Quelle/Source: Schmeh

I have blogged and lectured about this story many times before. But before I go into it again today, I’d like to point out my latest publication. Together with Nicolas Courtois and Kacper T. Gradon, I wrote an academic paper titled “Crypto Currency Regulation and Law Enforcement Perspectives”. You can download it here.


The Ohio Cryptogram

Back to the ticket office raid. On July 3, 1916, the local newspaper, the Lima Times Democrat, published an encrypted text that a citizen had provided to the editor. It was of utmost importance to solve this mystery, the accompanying article stated. The reason for the importance was not mentioned, nor was the name of the citizen. The cryptogram read as follows:


Note that the text contains meaningful words: WHAT, THERE, FIRST, WEEK, WITH, and THX. Apparently, the author left some less important terms in plain text.

A few weeks later, the magazine “Enigma”, published by the National Puzzlers’ League, also published this cryptogram in the August 1916 issue. The rather short article had the following wording:

The police department of Lima, O., is greatly puzzled over a cryptic message received in connection with the robbery of a Western Ohio ticket agent. Here it is: WAS NVKVAFT …

So now it was clear: The cryptogram had a connection to the ticket counter robbery and therefore kept the police busy. Unfortunately, I don’t know what kind of connection there was between the robbery and the cryptogram. The Lima Times Democrat published the first analysis already a few days after the crime. Here it is:


Quelle/Source: Lima Times Democrat

Note that the article contains a replacement table that “might be helpful”. So far, however, this supposed key has not proven helpful at all. In any case, no one has yet managed to crack the encrypted text.

The Ohio cryptogram was brought to my attention at the time by Zodiac Killer expert David Oranchak. Nick Pelling has done some research on the subject and published it on his blog (see here, here and here). You can also read some analysis there.


What is the purpose behind this?

The first question now is what was the purpose of the encrypted message.
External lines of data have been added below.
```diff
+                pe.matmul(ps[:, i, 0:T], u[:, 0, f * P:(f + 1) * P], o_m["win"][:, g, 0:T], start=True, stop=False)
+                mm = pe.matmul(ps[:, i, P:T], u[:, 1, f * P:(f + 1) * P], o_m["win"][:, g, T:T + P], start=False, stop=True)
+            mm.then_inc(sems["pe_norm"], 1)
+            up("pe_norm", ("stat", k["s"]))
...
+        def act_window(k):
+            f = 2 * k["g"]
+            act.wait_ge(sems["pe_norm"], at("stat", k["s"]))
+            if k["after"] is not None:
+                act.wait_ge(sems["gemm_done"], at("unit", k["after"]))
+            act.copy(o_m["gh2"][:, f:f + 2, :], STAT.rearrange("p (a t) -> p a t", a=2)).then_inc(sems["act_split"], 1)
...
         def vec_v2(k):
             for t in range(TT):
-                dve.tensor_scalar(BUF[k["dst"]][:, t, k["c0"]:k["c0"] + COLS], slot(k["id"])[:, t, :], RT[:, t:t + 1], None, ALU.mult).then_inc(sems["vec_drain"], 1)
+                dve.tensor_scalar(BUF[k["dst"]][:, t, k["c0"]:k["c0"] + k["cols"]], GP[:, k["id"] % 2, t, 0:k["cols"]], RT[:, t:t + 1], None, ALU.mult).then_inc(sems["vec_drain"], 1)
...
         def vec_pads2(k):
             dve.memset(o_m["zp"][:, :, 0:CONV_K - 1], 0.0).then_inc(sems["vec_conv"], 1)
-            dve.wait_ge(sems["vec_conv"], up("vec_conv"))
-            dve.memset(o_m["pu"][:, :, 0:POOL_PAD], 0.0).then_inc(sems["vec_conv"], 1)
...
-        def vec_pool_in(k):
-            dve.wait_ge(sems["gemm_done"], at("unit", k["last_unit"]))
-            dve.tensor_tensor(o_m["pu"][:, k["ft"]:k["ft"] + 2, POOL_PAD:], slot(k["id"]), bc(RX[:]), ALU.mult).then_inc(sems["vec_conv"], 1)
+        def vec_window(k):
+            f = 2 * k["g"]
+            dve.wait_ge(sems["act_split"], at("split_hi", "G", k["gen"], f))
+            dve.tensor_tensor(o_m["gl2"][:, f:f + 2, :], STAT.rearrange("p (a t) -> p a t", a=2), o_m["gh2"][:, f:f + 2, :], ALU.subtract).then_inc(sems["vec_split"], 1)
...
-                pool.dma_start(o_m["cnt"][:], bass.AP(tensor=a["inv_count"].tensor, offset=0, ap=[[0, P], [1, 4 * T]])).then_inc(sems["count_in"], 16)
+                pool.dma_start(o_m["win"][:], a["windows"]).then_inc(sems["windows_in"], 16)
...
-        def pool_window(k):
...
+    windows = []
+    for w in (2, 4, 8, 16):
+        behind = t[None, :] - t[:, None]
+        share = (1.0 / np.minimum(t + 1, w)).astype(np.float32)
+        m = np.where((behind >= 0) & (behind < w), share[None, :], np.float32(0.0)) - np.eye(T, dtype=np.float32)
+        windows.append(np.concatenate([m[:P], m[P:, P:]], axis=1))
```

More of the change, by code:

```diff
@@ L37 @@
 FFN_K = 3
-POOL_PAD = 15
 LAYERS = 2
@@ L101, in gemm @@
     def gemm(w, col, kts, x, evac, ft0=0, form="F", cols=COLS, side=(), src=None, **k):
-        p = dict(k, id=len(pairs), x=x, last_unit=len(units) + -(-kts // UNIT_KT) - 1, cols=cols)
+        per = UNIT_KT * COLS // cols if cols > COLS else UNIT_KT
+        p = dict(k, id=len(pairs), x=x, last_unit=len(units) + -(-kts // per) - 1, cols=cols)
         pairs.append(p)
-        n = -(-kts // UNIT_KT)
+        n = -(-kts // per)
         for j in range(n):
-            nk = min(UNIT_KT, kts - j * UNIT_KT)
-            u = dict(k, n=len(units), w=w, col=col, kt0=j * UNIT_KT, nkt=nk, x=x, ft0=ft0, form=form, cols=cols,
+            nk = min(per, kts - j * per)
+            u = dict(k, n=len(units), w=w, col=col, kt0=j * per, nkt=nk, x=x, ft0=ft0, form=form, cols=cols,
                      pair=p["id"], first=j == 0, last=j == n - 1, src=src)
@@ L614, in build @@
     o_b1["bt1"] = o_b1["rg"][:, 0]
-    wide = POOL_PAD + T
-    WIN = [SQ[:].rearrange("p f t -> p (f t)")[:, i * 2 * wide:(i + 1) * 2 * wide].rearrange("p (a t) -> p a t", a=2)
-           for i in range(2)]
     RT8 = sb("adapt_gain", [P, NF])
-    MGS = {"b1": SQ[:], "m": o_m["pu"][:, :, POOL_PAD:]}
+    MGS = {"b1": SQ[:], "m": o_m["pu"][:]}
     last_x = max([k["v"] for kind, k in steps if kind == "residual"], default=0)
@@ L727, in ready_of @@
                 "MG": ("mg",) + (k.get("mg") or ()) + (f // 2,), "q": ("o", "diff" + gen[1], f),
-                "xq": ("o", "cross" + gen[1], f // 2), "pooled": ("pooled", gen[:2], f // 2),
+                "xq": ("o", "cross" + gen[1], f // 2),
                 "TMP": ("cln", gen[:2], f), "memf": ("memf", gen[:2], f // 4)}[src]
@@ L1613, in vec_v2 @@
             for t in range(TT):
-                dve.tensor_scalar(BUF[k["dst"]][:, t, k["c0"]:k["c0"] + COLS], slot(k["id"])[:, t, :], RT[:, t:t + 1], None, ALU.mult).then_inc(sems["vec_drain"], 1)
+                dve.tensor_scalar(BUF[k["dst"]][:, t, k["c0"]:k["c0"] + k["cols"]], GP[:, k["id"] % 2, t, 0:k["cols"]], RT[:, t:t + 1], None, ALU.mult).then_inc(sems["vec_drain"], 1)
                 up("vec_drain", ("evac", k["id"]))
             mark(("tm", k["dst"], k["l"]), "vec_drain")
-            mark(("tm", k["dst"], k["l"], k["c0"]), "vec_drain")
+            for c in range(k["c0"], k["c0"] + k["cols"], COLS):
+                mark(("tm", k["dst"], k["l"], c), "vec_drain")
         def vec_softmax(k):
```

My guess is that it was an encrypted telegram. Telegrams were sent a lot in those days, and it was not at all unusual to encrypt them.

The second question: what does this message have to do with the crime? If it is indeed a telegram and there is indeed a connection to the ticket booth robbery, then the most likely explanation is that the perpetrator sent or received this message before or after the crime. Perhaps the citizen in question was even an employee of a telegraph company who (for whatever reason) preferred to contact the press instead of informing the police.
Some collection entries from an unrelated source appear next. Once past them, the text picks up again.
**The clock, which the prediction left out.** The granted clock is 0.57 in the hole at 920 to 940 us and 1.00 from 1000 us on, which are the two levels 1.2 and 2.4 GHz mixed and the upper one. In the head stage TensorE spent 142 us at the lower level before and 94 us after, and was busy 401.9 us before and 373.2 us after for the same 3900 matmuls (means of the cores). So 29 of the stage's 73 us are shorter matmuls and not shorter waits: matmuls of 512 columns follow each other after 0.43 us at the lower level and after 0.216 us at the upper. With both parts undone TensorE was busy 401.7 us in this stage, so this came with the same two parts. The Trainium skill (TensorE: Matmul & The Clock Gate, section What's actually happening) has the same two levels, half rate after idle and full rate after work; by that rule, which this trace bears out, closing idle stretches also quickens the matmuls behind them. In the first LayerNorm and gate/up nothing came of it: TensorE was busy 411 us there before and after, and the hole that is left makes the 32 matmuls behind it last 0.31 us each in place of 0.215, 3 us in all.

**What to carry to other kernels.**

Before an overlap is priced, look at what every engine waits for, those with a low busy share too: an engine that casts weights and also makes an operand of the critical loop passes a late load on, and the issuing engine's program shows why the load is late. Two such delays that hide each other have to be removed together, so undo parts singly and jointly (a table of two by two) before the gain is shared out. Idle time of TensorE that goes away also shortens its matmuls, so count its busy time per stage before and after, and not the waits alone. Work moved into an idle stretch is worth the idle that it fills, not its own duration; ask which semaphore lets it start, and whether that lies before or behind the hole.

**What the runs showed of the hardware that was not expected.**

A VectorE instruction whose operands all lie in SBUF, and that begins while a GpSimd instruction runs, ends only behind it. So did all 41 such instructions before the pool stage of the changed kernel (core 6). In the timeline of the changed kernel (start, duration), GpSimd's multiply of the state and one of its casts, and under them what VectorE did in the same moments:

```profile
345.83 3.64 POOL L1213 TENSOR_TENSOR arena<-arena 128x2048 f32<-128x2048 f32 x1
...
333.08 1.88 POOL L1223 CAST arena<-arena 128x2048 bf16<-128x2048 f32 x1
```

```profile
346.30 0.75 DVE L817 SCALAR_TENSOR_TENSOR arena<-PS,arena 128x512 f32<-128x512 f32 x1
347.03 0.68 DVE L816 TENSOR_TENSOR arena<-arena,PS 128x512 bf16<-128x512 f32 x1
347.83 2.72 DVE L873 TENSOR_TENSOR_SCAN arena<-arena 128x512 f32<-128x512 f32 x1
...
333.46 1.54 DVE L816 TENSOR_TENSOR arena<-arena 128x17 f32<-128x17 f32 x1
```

Question number three is: What method was used to encrypt the message? Usually, codebooks were used for telegrams at that time, often with an additional encryption (overcoding). In the case of the Ohio cryptogram, the plaintext words that appear in it also speak for a codebook encryption. It was quite common not to look up innocuous terms in the codebook and to leave them in plaintext instead.


How can the puzzle be solved?

A codebook translates each common word in a language into what is called a code group. A code group can be:

  • A number. For example, each code group can consist of five digits, such as 06701. The following scan shows a page from such a code book:

Quelle/Source: Internet Archive

  • A sequence of letters. For example, each code group can consist of five letters, such as “egjsy”. Here is a scan from such a codebook:

Quelle/Source: Internet Archive

  • A meaningful word: Each code group can be a word from any language, but given a completely different meaning. Here is an example:

Quelle/Source: Internet Archive

It is clear that none of these three variants fits the Ohio cryptogram. At most, it would be conceivable that code groups were used which consist of letter sequences of different lengths, but which do not result in meaningful words. However, I have never come across a codebook of this kind.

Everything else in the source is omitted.